A APF associa-se ao movimento internacional de apoio à Cimeira do Planeamento Familiar

A APF - Associação para o Planeamento da Família, associa-se ao movimento internacional de apoio à Cimeira do Planeamento Familiar que amanhã terá lugar em Londres. Este importante evento é uma iniciativa do Governo do Reino Unido e da Fundação Bill & Melinda Gates juntamente com o UNFPA e outros parceiros internacionais, entre os quais Countdown 2015 Europe e Forum Europeu de Parlamentares.

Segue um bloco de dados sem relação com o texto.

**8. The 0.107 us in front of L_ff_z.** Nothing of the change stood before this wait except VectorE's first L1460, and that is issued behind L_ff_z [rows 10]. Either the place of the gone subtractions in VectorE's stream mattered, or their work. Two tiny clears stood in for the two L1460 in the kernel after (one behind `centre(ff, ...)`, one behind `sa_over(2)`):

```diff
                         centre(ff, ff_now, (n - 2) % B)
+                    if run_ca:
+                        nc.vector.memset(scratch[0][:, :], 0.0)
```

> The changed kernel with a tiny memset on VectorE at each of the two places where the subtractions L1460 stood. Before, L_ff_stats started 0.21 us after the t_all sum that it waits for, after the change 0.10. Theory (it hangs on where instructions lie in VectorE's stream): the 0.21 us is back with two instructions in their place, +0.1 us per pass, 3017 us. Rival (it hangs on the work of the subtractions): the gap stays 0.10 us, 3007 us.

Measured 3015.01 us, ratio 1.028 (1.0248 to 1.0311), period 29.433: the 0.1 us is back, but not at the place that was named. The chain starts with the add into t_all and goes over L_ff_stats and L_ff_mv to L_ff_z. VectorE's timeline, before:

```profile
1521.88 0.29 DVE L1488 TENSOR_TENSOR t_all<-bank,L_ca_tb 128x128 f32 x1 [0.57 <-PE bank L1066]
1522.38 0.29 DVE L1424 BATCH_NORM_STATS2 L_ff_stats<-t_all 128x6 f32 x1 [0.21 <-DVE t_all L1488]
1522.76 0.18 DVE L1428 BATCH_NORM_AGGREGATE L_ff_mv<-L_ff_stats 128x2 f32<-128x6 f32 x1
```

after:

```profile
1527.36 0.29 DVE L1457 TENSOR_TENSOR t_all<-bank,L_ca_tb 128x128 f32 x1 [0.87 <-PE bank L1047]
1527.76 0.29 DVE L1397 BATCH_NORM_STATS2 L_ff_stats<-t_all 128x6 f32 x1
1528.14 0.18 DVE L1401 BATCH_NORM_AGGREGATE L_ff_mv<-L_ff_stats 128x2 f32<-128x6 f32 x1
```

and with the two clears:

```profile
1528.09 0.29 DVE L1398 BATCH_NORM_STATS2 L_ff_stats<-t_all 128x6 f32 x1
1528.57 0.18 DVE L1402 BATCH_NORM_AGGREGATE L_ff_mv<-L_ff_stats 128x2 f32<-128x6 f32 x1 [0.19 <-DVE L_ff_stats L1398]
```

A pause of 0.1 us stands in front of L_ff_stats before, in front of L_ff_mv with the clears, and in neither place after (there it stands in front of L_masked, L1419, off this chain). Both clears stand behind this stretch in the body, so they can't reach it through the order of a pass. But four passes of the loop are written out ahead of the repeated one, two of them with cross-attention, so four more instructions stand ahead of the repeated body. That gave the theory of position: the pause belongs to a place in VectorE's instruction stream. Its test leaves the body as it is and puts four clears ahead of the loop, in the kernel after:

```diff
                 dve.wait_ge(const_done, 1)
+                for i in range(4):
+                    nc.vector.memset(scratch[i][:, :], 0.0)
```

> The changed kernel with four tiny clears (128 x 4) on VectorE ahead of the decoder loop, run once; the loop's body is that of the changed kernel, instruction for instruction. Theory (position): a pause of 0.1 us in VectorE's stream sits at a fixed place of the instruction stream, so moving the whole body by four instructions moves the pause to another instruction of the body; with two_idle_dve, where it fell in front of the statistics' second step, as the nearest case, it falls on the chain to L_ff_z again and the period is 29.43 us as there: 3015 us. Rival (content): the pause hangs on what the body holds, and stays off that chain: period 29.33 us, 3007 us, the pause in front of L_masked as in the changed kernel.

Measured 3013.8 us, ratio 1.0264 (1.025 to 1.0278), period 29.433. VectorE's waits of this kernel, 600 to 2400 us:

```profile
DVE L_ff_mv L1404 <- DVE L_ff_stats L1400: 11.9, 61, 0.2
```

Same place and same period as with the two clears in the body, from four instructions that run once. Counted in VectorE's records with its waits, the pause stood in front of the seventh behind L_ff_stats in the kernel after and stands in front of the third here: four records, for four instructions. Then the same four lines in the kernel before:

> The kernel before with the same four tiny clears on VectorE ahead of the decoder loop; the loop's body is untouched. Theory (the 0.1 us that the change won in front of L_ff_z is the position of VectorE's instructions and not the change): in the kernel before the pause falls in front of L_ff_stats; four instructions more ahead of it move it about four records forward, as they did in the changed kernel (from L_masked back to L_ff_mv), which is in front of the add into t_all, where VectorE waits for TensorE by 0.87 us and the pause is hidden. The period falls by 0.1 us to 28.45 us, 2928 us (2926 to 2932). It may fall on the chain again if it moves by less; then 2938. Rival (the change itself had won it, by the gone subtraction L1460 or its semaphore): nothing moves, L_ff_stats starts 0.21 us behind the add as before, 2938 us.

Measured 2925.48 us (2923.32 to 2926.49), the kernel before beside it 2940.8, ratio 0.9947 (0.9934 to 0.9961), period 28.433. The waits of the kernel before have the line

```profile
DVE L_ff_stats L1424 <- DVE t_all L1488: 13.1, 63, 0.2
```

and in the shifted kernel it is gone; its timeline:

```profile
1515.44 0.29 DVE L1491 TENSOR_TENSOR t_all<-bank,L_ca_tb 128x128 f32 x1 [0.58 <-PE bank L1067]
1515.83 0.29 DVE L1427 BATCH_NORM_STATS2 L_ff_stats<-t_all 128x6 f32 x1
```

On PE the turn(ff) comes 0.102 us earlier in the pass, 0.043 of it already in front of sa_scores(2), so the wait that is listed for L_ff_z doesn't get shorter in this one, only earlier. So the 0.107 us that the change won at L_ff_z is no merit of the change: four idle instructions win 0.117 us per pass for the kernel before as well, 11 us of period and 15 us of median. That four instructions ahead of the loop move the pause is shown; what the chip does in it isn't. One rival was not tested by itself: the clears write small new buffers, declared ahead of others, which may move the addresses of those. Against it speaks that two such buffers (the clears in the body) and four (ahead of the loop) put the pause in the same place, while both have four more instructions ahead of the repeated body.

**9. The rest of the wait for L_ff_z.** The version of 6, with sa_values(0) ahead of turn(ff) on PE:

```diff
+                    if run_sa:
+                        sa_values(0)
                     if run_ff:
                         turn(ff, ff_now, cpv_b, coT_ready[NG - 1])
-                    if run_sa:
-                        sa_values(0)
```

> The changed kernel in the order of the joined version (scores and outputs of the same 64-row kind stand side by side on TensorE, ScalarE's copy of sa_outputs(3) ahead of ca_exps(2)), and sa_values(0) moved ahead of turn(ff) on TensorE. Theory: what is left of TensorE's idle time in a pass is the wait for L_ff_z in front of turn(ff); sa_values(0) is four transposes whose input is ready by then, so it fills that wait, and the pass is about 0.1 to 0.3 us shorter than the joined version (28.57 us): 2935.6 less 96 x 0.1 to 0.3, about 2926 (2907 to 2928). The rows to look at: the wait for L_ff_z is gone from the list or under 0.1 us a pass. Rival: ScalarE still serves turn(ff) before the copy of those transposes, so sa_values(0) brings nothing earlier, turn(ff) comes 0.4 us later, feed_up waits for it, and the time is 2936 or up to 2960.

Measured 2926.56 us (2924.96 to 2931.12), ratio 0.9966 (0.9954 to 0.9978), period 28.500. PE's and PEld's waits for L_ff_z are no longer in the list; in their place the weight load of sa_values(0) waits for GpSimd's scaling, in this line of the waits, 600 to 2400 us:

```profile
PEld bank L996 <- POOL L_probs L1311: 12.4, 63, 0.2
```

De acordo com o governo do Reino Unido, através da UK Aid, a Cimeira de Londres vai centrar-se em matérias cruciais de Desenvolvimento, Saúde e Direitos Humanos apelando à mobilização política global para apoiar o direito de mais de 120 milhões de mulheres e raparigas nos países mais pobres do mundo, a terem acesso à informação, a serviços de contracepção e planeamento familiar, sem qualquer coerção ou discriminação até 2020.
 
A APF e outras 6 ONG Portuguesas ( ADDHU- Associação de Defesa dos Direitos Humanos, ANUP - Associação das Nações Unidas Portugal, Amplos – Associação de Mães e Pais pela Liberdade de Orientação Sexual e Identidade de Género, Bué-Fixe –Associação Juvenil, Mulher Migrante - Associação de Estudo, Cooperação e Solidariedade e Saúde em Português – Associação de Profissionais de Cuidados de Saúde dos Países de Língua Portuguesa) integram as 1305 entidades que subscreveram a carta endereçada a David Cameron e Melinda Gates, ontem publicada pelo Financial Times, que também produziu um relatório especial para esta cimeira ( Financial Times Special Report on Sexual and Reproductive Health) .
 
A Cimeira de Londres, tem lugar amanhã, véspera da 1ª reunião do Fórum da Cooperação Portuguesa presidido pelo Secretário de Estado da Cooperação e a poucos dias da Cimeira da CPLP.
 
Neste contexto, a APF lamenta a ausência do Governo Português nesta Cimeira, e apela ao Ministro dos Negócios Estrangeiros e ao Secretário de Estado da Cooperação, às agências de Cooperação Portuguesa, à Comissão Parlamentar de Negócios Estrangeiros, bem como as organizações e entidades da sociedade civil, para que possam em tempo útil olhar para esta temática e inclui-la entre as suas prioridades de ação, não esquecendo a imagem de Portugal e os compromissos internacionais firmados pelo Estado português.
 
A crise económica e financeira não pode ser o pretexto para não se evitar que mais de 250.000 mulheres dos países em desenvolvimento morram anualmente por falta de cuidados e serviços de Planeamento Familiar.
 
A crise económica e financeira não pode ser o pretexto para não se evitar que mais de 250.000 mulheres dos países em desenvolvimento morram anualmente por falta de serviços de Planeamento Familiar e Saúde Reprodutiva. Podemos e sabemos fazer melhor não há razão para ficar em silêncio; a APF lembra que estas mortes (evitáveis) são custos afectivos, mas também efectivos muito gravosos ao nível da organização e economia das famílias e países; o silêncio do governo nesta matéria não é admissível.
 
Para mais informações consulte:
http://www.londonfamilyplanningsummit.co.uk/  
European Parliamentary Forum on Population and Development (EPF)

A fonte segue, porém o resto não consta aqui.